**WORK TASK**:
Every line in the data must be transcribed exactly.

Start of DATASET EXCERPTS

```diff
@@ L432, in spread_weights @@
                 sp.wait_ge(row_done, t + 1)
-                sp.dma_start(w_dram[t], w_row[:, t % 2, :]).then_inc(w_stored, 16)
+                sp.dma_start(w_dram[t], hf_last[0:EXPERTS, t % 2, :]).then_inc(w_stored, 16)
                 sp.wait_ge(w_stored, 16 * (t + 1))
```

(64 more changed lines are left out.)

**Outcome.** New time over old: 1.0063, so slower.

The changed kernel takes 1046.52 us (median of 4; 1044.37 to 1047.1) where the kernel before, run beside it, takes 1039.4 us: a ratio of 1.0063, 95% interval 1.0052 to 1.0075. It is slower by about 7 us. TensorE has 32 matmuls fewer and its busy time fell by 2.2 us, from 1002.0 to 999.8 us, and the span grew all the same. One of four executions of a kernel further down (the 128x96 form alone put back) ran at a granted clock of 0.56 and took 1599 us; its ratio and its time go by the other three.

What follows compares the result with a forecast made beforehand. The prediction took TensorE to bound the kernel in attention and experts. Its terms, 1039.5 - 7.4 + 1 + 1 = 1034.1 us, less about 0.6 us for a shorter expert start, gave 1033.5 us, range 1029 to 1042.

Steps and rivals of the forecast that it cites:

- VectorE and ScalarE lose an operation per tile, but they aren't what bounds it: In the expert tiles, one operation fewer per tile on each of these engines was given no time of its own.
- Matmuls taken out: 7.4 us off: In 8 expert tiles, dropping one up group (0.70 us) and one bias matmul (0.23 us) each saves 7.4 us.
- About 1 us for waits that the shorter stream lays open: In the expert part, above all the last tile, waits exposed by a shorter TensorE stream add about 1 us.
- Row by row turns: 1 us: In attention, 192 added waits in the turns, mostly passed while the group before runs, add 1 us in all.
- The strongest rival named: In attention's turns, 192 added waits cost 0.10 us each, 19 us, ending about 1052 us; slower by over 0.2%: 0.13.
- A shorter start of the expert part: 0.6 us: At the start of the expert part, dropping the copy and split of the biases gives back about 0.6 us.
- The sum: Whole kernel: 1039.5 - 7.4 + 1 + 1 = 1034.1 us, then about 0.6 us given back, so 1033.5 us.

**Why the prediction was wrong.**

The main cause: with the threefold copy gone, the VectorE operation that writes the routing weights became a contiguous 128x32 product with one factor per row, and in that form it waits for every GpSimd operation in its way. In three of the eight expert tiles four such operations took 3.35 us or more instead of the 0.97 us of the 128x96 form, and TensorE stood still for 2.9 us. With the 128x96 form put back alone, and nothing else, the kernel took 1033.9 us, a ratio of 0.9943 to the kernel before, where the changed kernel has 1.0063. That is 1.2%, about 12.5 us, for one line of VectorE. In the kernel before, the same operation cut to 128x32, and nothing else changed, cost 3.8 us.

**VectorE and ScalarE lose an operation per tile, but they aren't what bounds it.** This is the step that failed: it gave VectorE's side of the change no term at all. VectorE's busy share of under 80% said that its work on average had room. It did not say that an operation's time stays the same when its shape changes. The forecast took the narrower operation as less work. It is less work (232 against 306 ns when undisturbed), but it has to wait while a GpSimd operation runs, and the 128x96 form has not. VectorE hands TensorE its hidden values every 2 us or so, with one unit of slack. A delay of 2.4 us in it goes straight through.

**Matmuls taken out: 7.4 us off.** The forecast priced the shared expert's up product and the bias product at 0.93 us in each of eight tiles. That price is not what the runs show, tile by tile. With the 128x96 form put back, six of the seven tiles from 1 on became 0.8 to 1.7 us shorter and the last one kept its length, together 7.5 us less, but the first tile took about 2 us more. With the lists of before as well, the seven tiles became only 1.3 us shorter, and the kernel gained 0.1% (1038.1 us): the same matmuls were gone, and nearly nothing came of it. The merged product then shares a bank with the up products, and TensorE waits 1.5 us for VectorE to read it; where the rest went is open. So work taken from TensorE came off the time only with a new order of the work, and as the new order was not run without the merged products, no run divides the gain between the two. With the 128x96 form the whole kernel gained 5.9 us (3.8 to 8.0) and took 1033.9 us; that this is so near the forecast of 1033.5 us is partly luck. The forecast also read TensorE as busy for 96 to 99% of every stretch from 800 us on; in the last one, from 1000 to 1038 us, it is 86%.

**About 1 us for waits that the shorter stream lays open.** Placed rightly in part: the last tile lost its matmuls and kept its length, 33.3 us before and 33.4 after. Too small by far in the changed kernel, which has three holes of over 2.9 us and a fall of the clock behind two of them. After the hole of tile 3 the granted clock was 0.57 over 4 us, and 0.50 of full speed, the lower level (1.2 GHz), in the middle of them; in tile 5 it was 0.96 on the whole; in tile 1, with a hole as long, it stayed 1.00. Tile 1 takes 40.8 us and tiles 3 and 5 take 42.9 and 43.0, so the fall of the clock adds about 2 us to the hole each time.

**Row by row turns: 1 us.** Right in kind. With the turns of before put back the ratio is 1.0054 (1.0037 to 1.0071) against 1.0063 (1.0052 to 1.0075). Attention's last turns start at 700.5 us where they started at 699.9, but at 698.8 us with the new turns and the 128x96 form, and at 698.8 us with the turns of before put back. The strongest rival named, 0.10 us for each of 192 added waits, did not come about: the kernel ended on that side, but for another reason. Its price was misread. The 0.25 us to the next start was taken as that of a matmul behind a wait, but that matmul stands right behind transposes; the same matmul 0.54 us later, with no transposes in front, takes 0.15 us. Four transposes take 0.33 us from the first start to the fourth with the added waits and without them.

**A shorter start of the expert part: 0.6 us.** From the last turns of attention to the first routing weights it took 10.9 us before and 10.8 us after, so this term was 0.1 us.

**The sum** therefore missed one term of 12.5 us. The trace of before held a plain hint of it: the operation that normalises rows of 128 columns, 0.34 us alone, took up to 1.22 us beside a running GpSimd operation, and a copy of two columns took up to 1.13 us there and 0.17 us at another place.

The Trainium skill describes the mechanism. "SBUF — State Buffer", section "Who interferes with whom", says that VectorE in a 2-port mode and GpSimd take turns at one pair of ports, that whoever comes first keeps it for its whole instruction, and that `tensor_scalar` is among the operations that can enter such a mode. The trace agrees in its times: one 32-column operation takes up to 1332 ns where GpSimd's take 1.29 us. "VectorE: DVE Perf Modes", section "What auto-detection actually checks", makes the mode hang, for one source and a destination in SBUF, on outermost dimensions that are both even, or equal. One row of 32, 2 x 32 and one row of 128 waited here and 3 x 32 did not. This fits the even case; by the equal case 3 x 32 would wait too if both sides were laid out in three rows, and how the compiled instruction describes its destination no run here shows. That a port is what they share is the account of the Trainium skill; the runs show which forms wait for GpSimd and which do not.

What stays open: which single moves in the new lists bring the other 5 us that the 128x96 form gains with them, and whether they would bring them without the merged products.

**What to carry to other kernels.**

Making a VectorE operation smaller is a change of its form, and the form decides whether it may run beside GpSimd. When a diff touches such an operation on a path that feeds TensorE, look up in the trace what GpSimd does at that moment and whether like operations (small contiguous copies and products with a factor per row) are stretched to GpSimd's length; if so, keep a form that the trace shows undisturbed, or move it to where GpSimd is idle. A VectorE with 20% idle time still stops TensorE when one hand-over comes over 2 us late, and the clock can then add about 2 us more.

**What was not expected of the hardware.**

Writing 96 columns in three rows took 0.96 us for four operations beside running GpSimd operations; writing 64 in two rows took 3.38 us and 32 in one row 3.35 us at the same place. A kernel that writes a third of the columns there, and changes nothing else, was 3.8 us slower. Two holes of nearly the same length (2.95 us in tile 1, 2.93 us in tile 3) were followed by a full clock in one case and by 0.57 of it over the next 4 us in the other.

End of DATASET EXCERPTS

**EXERCISE ANSWER**:
```diff
@@ L432, in spread_weights @@
                 sp.wait_ge(row_done, t + 1)
-                sp.dma_start(w_dram[t], w_row[:, t % 2, :]).then_inc(w_stored, 16)
+                sp.dma_start(w_dram[t], hf_last[0:EXPERTS, t % 2, :]).then_inc(w_stored, 16)
                 sp.wait_ge(w_stored, 16 * (t + 1))
```

(64 more changed lines are left out.)

**Outcome.** New time over old: 1.0063, so slower.

The changed kernel takes 1046.52 us (median of 4; 1044.37 to 1047.1) where the kernel before, run beside it, takes 1039.4 us: a ratio of 1.0063, 95% interval 1.0052 to 1.0075. It is slower by about 7 us. TensorE has 32 matmuls fewer and its busy time fell by 2.2 us, from 1002.0 to 999.8 us, and the span grew all the same. One of four executions of a kernel further down (the 128x96 form alone put back) ran at a granted clock of 0.56 and took 1599 us; its ratio and its time go by the other three.

What follows compares the result with a forecast made beforehand. The prediction took TensorE to bound the kernel in attention and experts. Its terms, 1039.5 - 7.4 + 1 + 1 = 1034.1 us, less about 0.6 us for a shorter expert start, gave 1033.5 us, range 1029 to 1042.

Steps and rivals of the forecast that it cites:

- VectorE and ScalarE lose an operation per tile, but they aren't what bounds it: In the expert tiles, one operation fewer per tile on each of these engines was given no time of its own.
- Matmuls taken out: 7.4 us off: In 8 expert tiles, dropping one up group (0.70 us) and one bias matmul (0.23 us) each saves 7.4 us.
- About 1 us for waits that the shorter stream lays open: In the expert part, above all the last tile, waits exposed by a shorter TensorE stream add about 1 us.
- Row by row turns: 1 us: In attention, 192 added waits in the turns, mostly passed while the group before runs, add 1 us in all.
- The strongest rival named: In attention's turns, 192 added waits cost 0.10 us each, 19 us, ending about 1052 us; slower by over 0.2%: 0.13.
- A shorter start of the expert part: 0.6 us: At the start of the expert part, dropping the copy and split of the biases gives back about 0.6 us.
- The sum: Whole kernel: 1039.5 - 7.4 + 1 + 1 = 1034.1 us, then about 0.6 us given back, so 1033.5 us.

**Why the prediction was wrong.**

The main cause: with the threefold copy gone, the VectorE operation that writes the routing weights became a contiguous 128x32 product with one factor per row, and in that form it waits for every GpSimd operation in its way. In three of the eight expert tiles four such operations took 3.35 us or more instead of the 0.97 us of the 128x96 form, and TensorE stood still for 2.9 us. With the 128x96 form put back alone, and nothing else, the kernel took 1033.9 us, a ratio of 0.9943 to the kernel before, where the changed kernel has 1.0063. That is 1.2%, about 12.5 us, for one line of VectorE. In the kernel before, the same operation cut to 128x32, and nothing else changed, cost 3.8 us.

**VectorE and ScalarE lose an operation per tile, but they aren't what bounds it.** This is the step that failed: it gave VectorE's side of the change no term at all. VectorE's busy share of under 80% said that its work on average had room. It did not say that an operation's time stays the same when its shape changes. The forecast took the narrower operation as less work. It is less work (232 against 306 ns when undisturbed), but it has to wait while a GpSimd operation runs, and the 128x96 form has not. VectorE hands TensorE its hidden values every 2 us or so, with one unit of slack. A delay of 2.4 us in it goes straight through.

**Matmuls taken out: 7.4 us off.** The forecast priced the shared expert's up product and the bias product at 0.93 us in each of eight tiles. That price is not what the runs show, tile by tile. With the 128x96 form put back, six of the seven tiles from 1 on became 0.8 to 1.7 us shorter and the last one kept its length, together 7.5 us less, but the first tile took about 2 us more. With the lists of before as well, the seven tiles became only 1.3 us shorter, and the kernel gained 0.1% (1038.1 us): the same matmuls were gone, and nearly nothing came of it. The merged product then shares a bank with the up products, and TensorE waits 1.5 us for VectorE to read it; where the rest went is open. So work taken from TensorE came off the time only with a new order of the work, and as the new order was not run without the merged products, no run divides the gain between the two. With the 128x96 form the whole kernel gained 5.9 us (3.8 to 8.0) and took 1033.9 us; that this is so near the forecast of 1033.5 us is partly luck. The forecast also read TensorE as busy for 96 to 99% of every stretch from 800 us on; in the last one, from 1000 to 1038 us, it is 86%.

**About 1 us for waits that the shorter stream lays open.** Placed rightly in part: the last tile lost its matmuls and kept its length, 33.3 us before and 33.4 after. Too small by far in the changed kernel, which has three holes of over 2.9 us and a fall of the clock behind two of them. After the hole of tile 3 the granted clock was 0.57 over 4 us, and 0.50 of full speed, the lower level (1.2 GHz), in the middle of them; in tile 5 it was 0.96 on the whole; in tile 1, with a hole as long, it stayed 1.00. Tile 1 takes 40.8 us and tiles 3 and 5 take 42.9 and 43.0, so the fall of the clock adds about 2 us to the hole each time.

**Row by row turns: 1 us.** Right in kind. With the turns of before put back the ratio is 1.0054 (1.0037 to 1.0071) against 1.0063 (1.0052 to 1.0075). Attention's last turns start at 700.5 us where they started at 699.9, but at 698.8 us with the new turns and the 128x96 form, and at 698.8 us with the turns of before put back. The strongest rival named, 0.10 us for each of 192 added waits, did not come about: the kernel ended on that side, but for another reason. Its price was misread. The 0.25 us to the next start was taken as that of a matmul behind a wait, but that matmul stands right behind transposes; the same matmul 0.54 us later, with no transposes in front, takes 0.15 us. Four transposes take 0.33 us from the first start to the fourth with the added waits and without them.

**A shorter start of the expert part: 0.6 us.** From the last turns of attention to the first routing weights it took 10.9 us before and 10.8 us after, so this term was 0.1 us.

**The sum** therefore missed one term of 12.5 us. The trace of before held a plain hint of it: the operation that normalises rows of 128 columns, 0.34 us alone, took up to 1.22 us beside a running GpSimd operation, and a copy of two columns took up to 1.13 us there and 0.17 us at another place.

The Trainium skill describes the mechanism. "SBUF — State Buffer", section "Who interferes with whom", says that VectorE in a 2-port mode and GpSimd take turns at one pair of ports, that whoever comes first keeps it for its whole instruction, and that `tensor_scalar` is among the operations that can enter such a mode. The trace agrees in its times: one 32-column operation takes up to 1332 ns where GpSimd's take 1.29 us. "VectorE: DVE Perf Modes", section "What auto-detection actually checks", makes the mode hang, for one source and a destination in SBUF, on outermost dimensions that are both even, or equal. One row of 32, 2 x 32 and one row of 128 waited here and 3 x 32 did not. This fits the even case; by the equal case 3 x 32 would wait too if both sides were laid out in three rows, and how the compiled instruction describes its destination no run here shows. That a port is what they share is the account of the Trainium skill; the runs show which forms wait for GpSimd and which do not.

What stays open: which single moves in the new lists bring the other 5 us that the 128x96 form gains with them, and whether they would bring them without the merged products.

**What to carry to other kernels.**

Making a VectorE operation smaller is a change of its form, and the form decides whether it may run beside GpSimd. When a diff touches such an operation on a path that feeds TensorE, look up in the trace what GpSimd does at that moment and whether like operations (small contiguous copies and products with a factor per row) are stretched to GpSimd's length; if so, keep a form that the trace shows undisturbed, or move it to where GpSimd is idle. A VectorE with 20% idle time still stops TensorE when one hand-over comes over 2 us late, and the clock can then add about 2 us more.

**What was not expected of the hardware.**

Writing 96 columns in three rows took 0.96 us for four operations beside running GpSimd operations; writing 64 in two rows took 3.38 us and 32 in one row 3.35 us at the same place. A kernel that writes a third of the columns there, and changes nothing else, was 3.8 us slower. Two holes of nearly the same length (2.95 us in tile 1, 2.93 us in tile 3) were followed by a full clock in one case and by 0.57 of it over the next 4 us in the other.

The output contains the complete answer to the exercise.